実は僕は、たぶんその答えを知っている。だって先に一目惚れしたのは僕だし、好きになってもらえるようアレコレ頑張ったのも僕だ。それが成功していたんだとしたら、そのきっかけは僕が作ったものだ。ただ、それをいつか死ぬまでには確かめたかったんだ。こんなにも彼女に夢中な僕の負けは最初から決まっていた。だけど、その結果彼女のことも幸せにできる日が来たのなら、当初は不純だったきっかけさえ『大成功』という勲章を授けてあげたい。

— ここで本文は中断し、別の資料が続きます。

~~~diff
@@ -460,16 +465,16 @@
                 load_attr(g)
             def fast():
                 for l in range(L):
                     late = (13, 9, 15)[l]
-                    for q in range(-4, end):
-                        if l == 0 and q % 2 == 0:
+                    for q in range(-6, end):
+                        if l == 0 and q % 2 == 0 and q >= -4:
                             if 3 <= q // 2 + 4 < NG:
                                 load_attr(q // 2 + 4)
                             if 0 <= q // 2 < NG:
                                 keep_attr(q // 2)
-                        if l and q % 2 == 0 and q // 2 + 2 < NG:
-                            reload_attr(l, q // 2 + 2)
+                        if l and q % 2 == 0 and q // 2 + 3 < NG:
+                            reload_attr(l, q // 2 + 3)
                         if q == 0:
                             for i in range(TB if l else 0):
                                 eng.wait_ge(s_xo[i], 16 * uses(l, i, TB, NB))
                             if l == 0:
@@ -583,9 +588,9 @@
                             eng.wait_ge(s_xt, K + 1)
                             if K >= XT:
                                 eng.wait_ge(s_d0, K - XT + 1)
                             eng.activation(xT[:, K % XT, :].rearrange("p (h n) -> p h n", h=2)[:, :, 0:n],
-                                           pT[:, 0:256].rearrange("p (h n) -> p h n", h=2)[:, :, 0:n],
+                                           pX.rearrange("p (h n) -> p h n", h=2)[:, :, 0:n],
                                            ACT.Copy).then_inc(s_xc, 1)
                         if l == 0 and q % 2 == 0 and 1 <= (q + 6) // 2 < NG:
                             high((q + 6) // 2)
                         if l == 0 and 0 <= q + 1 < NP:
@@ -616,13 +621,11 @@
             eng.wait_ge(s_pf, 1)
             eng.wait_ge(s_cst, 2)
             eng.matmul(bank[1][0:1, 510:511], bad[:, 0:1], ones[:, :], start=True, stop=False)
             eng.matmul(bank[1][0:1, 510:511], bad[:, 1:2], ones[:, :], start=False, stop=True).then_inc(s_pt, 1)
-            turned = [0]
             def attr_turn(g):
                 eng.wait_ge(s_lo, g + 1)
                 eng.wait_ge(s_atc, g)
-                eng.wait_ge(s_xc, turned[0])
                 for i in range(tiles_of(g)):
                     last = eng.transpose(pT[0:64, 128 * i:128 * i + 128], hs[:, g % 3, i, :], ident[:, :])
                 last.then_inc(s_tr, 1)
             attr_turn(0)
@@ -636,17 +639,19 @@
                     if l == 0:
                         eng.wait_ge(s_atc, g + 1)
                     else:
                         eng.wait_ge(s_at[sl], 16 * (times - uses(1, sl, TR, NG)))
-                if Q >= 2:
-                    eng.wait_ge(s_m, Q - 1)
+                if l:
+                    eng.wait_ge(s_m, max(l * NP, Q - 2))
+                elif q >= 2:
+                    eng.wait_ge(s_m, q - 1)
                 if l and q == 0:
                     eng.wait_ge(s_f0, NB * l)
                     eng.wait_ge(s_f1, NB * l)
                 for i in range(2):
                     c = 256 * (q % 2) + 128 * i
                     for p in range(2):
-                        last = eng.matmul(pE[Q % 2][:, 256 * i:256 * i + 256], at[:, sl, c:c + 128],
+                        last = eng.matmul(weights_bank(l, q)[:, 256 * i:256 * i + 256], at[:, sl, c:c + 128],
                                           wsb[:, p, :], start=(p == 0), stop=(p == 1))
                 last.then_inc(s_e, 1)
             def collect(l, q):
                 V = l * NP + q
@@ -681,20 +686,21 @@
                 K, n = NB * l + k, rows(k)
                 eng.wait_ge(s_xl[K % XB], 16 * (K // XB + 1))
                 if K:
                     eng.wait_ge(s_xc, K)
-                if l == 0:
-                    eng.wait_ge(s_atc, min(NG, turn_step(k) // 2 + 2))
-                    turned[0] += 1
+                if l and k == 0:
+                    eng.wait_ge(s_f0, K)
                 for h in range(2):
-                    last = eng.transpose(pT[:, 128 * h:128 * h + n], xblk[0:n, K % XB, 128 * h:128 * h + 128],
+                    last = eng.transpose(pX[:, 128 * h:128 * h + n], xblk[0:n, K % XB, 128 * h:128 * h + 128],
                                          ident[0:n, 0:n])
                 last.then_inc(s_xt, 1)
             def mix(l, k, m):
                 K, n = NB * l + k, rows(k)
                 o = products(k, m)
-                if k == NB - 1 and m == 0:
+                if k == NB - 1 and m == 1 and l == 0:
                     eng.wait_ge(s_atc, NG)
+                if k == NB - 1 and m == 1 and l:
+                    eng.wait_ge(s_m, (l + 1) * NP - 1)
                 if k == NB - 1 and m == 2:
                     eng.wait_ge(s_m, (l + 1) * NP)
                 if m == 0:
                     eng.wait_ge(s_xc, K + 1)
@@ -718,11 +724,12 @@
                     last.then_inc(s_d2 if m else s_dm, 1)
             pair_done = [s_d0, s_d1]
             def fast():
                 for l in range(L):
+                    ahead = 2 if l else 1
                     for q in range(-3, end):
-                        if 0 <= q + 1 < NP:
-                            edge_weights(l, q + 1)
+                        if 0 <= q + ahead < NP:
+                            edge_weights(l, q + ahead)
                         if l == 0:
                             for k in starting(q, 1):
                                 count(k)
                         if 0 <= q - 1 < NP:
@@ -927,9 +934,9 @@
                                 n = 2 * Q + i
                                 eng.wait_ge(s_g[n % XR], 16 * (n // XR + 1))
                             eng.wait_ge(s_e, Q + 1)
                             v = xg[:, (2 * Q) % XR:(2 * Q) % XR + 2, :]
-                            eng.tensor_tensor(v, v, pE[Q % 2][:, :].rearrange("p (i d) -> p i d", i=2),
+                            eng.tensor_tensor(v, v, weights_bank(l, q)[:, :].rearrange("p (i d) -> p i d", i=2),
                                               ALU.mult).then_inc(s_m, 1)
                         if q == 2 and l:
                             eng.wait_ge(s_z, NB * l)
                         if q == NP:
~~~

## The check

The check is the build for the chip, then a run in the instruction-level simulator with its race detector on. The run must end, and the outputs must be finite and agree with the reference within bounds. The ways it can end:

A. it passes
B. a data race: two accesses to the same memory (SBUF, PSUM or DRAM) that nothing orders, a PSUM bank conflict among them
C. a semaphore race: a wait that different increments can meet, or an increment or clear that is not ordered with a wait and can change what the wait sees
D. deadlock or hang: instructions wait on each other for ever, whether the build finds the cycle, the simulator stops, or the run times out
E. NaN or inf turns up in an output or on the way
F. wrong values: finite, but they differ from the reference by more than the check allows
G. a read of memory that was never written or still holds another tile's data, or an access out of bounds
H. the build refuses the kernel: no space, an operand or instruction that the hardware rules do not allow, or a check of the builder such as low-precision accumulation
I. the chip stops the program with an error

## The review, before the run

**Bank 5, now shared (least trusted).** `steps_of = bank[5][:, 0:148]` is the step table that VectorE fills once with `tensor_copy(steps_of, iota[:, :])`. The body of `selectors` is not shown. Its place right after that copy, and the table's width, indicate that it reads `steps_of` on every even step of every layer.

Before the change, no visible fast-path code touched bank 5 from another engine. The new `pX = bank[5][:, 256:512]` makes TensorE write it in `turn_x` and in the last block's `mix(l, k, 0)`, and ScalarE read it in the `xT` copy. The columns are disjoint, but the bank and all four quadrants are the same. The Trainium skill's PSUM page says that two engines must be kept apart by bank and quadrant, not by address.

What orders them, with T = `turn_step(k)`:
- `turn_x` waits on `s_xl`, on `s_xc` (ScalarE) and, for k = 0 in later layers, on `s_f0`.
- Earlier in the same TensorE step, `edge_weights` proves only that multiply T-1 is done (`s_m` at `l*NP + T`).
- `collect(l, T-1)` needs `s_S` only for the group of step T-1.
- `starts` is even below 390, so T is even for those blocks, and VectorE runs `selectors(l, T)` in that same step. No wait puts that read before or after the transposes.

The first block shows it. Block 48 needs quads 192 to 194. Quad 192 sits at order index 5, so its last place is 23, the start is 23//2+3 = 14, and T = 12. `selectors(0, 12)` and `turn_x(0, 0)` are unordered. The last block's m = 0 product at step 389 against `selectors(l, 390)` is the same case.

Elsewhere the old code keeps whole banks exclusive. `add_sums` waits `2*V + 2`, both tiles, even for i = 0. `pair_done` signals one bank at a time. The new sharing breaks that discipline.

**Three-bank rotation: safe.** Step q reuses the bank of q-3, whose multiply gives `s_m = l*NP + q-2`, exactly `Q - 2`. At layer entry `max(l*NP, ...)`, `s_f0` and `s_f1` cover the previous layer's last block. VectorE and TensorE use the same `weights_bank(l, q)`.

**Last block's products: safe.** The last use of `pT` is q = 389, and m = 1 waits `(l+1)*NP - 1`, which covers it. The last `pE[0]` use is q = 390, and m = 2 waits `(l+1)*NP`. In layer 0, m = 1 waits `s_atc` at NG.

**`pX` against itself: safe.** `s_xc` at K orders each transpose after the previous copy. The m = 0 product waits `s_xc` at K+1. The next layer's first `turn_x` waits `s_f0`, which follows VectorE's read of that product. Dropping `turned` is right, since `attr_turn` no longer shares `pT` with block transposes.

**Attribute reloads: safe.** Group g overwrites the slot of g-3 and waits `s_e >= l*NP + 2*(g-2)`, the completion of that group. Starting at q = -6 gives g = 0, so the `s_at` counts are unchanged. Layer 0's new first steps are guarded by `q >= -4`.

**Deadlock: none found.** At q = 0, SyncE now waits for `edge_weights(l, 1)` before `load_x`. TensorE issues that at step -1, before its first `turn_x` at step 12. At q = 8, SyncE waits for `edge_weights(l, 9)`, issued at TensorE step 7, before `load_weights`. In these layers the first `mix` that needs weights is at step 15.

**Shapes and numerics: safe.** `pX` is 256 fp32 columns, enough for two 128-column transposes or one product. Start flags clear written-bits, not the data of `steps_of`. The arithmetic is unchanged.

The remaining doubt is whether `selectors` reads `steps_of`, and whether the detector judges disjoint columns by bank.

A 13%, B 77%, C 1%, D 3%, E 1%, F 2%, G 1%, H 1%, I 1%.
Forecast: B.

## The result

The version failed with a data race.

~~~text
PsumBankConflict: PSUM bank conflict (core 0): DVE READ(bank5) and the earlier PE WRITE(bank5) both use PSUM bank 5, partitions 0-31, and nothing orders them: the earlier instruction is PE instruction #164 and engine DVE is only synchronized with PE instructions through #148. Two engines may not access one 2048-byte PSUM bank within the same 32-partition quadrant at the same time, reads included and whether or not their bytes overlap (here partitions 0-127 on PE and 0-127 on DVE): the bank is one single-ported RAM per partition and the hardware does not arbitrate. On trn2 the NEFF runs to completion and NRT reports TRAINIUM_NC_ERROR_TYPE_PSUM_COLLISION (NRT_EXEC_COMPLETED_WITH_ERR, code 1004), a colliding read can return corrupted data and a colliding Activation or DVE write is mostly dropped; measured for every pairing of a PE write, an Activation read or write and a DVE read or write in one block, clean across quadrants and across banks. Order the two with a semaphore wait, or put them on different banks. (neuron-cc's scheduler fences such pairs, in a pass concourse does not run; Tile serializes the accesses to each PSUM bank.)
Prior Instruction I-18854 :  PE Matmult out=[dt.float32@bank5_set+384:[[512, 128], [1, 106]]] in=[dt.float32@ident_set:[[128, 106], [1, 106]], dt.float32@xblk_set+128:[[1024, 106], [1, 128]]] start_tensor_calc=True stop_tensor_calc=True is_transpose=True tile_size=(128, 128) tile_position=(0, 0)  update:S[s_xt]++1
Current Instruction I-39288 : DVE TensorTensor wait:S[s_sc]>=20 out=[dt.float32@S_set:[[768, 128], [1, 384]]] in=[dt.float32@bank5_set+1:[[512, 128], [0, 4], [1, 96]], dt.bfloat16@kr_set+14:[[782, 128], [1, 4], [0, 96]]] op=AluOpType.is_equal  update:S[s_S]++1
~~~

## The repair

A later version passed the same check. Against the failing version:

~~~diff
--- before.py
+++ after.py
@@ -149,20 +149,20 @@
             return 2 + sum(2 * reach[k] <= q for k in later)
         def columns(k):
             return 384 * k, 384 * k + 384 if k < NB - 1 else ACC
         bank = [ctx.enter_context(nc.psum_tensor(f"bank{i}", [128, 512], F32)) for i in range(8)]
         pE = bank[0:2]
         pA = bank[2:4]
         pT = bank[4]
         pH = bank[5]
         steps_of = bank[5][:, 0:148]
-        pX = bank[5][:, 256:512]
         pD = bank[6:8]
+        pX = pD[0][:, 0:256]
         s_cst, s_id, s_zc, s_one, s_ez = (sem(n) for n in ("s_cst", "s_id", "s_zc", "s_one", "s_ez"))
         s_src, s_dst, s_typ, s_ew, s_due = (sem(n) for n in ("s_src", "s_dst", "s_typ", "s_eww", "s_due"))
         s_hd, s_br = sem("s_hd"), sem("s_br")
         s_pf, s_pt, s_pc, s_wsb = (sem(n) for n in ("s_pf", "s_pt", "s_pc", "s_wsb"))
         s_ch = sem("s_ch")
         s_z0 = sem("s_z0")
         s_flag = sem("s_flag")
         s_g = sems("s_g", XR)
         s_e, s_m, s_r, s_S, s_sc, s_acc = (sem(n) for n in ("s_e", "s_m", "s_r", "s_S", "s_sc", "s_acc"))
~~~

今日のベッドは、真っ白だ。シーツも、枕も、なにもかも真っ白。今までと違うところは、他にもある。寝転んでいるのは、僕だけ。彼女は、ベッド脇のあまり座り心地良さそうではない椅子に座っている。歳の数だけしわこそ増えたが、それさえ可愛らしい彼女への想いは変わらない。本当はあの頃のように一緒にゴロゴロしたいところだが、それはもう叶わない。僕の腕には点滴の管、顔には酸素の管が付いている。僕たちは、気付けば出会ってから50年以上も時を共にしていた。



「あのね…」


「うん」


「あなたが、私の推しに似ていたの」


「うん」


「でも、それはきっかけよ?知れば知るほどあなた自身の可愛らしさにハマったわ」


「よかった、それなら僕の大成功だ」



怒るどころか、喜ぶ僕に彼女の顔にクエスチョンマークが浮かぶ。



「僕という存在に、気付いてもらうため…」


「うん?」


「意外と可愛い男子が好きだった君に、見つけてもらうために…」


「うん」


「君の推しを研究した僕の人生計画、大成功だね」


「なにそれ…完全にハメられたのね、私」



そう言って彼女は、泣きながら笑う。僕は50年越しの『大成功』の勲章に満足して、ニッと笑ってみせた。お互いに、共に歳を重ねた手を握りしめる。



「教えてくれて、ありがとう」


「うん」


「僕を好きになってくれて、ありがとう」


「うん」


「最期に、キスしてくれる?」


「自分で、最期って言わないでよ……」




涙を流しながら、あの頃僕が一目惚れした、大好きな照れ笑いをしながら、優しくキスをしてくれた。





「ねぇ、どうして僕のこと好きになったの?」


「だーかーら、ヒミツだってば♡」



いつだって笑ってごまかす、優しい彼女の笑顔が浮かぶ。しつこく聞いてごめんね。



最期のキスは、しょっぱかったね。

何度次の命で出会っても、君にキスしてもらえる人生になるよう、僕は頑張るよ。